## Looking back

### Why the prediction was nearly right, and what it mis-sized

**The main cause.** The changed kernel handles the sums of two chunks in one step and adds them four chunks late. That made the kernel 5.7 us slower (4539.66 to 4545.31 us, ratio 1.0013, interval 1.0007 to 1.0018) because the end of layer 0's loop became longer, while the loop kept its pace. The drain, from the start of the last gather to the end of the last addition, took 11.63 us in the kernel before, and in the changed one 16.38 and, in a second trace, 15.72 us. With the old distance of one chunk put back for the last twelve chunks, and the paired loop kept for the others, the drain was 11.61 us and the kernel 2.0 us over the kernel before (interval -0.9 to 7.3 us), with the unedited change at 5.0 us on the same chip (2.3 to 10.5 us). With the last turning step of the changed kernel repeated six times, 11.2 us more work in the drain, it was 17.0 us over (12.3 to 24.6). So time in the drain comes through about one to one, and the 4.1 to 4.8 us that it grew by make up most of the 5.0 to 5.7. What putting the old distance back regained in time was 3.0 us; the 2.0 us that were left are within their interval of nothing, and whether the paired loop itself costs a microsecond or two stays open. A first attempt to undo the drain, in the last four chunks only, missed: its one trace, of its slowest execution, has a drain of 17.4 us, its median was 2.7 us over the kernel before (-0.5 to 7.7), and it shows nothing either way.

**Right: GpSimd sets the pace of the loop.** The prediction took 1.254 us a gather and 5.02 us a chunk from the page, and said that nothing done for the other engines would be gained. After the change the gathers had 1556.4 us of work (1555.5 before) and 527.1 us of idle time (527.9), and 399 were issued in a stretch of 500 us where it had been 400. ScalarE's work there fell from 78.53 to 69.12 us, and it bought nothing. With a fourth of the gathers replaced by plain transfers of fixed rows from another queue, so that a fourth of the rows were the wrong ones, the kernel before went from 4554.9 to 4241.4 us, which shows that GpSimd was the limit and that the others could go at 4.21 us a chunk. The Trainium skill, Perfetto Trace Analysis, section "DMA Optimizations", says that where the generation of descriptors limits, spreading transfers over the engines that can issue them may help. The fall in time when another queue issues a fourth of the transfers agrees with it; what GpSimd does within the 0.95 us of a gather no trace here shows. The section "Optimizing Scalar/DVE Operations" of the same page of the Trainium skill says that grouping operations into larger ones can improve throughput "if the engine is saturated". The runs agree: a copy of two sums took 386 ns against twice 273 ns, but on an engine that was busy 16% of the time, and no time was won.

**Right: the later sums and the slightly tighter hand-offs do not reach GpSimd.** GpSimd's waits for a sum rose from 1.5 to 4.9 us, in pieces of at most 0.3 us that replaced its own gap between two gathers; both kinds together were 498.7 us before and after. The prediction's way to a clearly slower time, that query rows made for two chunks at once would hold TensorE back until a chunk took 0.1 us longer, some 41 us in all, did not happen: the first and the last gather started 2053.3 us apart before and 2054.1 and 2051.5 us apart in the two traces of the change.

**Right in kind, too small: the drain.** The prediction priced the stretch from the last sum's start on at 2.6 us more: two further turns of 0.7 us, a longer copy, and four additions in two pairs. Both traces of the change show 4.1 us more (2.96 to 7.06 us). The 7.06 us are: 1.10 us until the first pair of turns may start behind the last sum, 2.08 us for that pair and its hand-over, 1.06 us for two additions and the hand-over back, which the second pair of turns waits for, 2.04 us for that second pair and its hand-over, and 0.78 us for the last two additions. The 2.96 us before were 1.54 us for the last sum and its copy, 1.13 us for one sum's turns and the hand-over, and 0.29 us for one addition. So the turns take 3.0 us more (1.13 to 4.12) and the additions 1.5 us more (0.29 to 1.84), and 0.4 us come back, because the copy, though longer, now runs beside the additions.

════════

Task instructions
What you write must be identical to the material above.

Task response
## Looking back

### Why the prediction was nearly right, and what it mis-sized

**The main cause.** The changed kernel handles the sums of two chunks in one step and adds them four chunks late. That made the kernel 5.7 us slower (4539.66 to 4545.31 us, ratio 1.0013, interval 1.0007 to 1.0018) because the end of layer 0's loop became longer, while the loop kept its pace. The drain, from the start of the last gather to the end of the last addition, took 11.63 us in the kernel before, and in the changed one 16.38 and, in a second trace, 15.72 us. With the old distance of one chunk put back for the last twelve chunks, and the paired loop kept for the others, the drain was 11.61 us and the kernel 2.0 us over the kernel before (interval -0.9 to 7.3 us), with the unedited change at 5.0 us on the same chip (2.3 to 10.5 us). With the last turning step of the changed kernel repeated six times, 11.2 us more work in the drain, it was 17.0 us over (12.3 to 24.6). So time in the drain comes through about one to one, and the 4.1 to 4.8 us that it grew by make up most of the 5.0 to 5.7. What putting the old distance back regained in time was 3.0 us; the 2.0 us that were left are within their interval of nothing, and whether the paired loop itself costs a microsecond or two stays open. A first attempt to undo the drain, in the last four chunks only, missed: its one trace, of its slowest execution, has a drain of 17.4 us, its median was 2.7 us over the kernel before (-0.5 to 7.7), and it shows nothing either way.

**Right: GpSimd sets the pace of the loop.** The prediction took 1.254 us a gather and 5.02 us a chunk from the page, and said that nothing done for the other engines would be gained. After the change the gathers had 1556.4 us of work (1555.5 before) and 527.1 us of idle time (527.9), and 399 were issued in a stretch of 500 us where it had been 400. ScalarE's work there fell from 78.53 to 69.12 us, and it bought nothing. With a fourth of the gathers replaced by plain transfers of fixed rows from another queue, so that a fourth of the rows were the wrong ones, the kernel before went from 4554.9 to 4241.4 us, which shows that GpSimd was the limit and that the others could go at 4.21 us a chunk. The Trainium skill, Perfetto Trace Analysis, section "DMA Optimizations", says that where the generation of descriptors limits, spreading transfers over the engines that can issue them may help. The fall in time when another queue issues a fourth of the transfers agrees with it; what GpSimd does within the 0.95 us of a gather no trace here shows. The section "Optimizing Scalar/DVE Operations" of the same page of the Trainium skill says that grouping operations into larger ones can improve throughput "if the engine is saturated". The runs agree: a copy of two sums took 386 ns against twice 273 ns, but on an engine that was busy 16% of the time, and no time was won.

**Right: the later sums and the slightly tighter hand-offs do not reach GpSimd.** GpSimd's waits for a sum rose from 1.5 to 4.9 us, in pieces of at most 0.3 us that replaced its own gap between two gathers; both kinds together were 498.7 us before and after. The prediction's way to a clearly slower time, that query rows made for two chunks at once would hold TensorE back until a chunk took 0.1 us longer, some 41 us in all, did not happen: the first and the last gather started 2053.3 us apart before and 2054.1 and 2051.5 us apart in the two traces of the change.

**Right in kind, too small: the drain.** The prediction priced the stretch from the last sum's start on at 2.6 us more: two further turns of 0.7 us, a longer copy, and four additions in two pairs. Both traces of the change show 4.1 us more (2.96 to 7.06 us). The 7.06 us are: 1.10 us until the first pair of turns may start behind the last sum, 2.08 us for that pair and its hand-over, 1.06 us for two additions and the hand-over back, which the second pair of turns waits for, 2.04 us for that second pair and its hand-over, and 0.78 us for the last two additions. The 2.96 us before were 1.54 us for the last sum and its copy, 1.13 us for one sum's turns and the hand-over, and 0.29 us for one addition. So the turns take 3.0 us more (1.13 to 4.12) and the additions 1.5 us more (0.29 to 1.84), and 0.4 us come back, because the copy, though longer, now runs beside the additions.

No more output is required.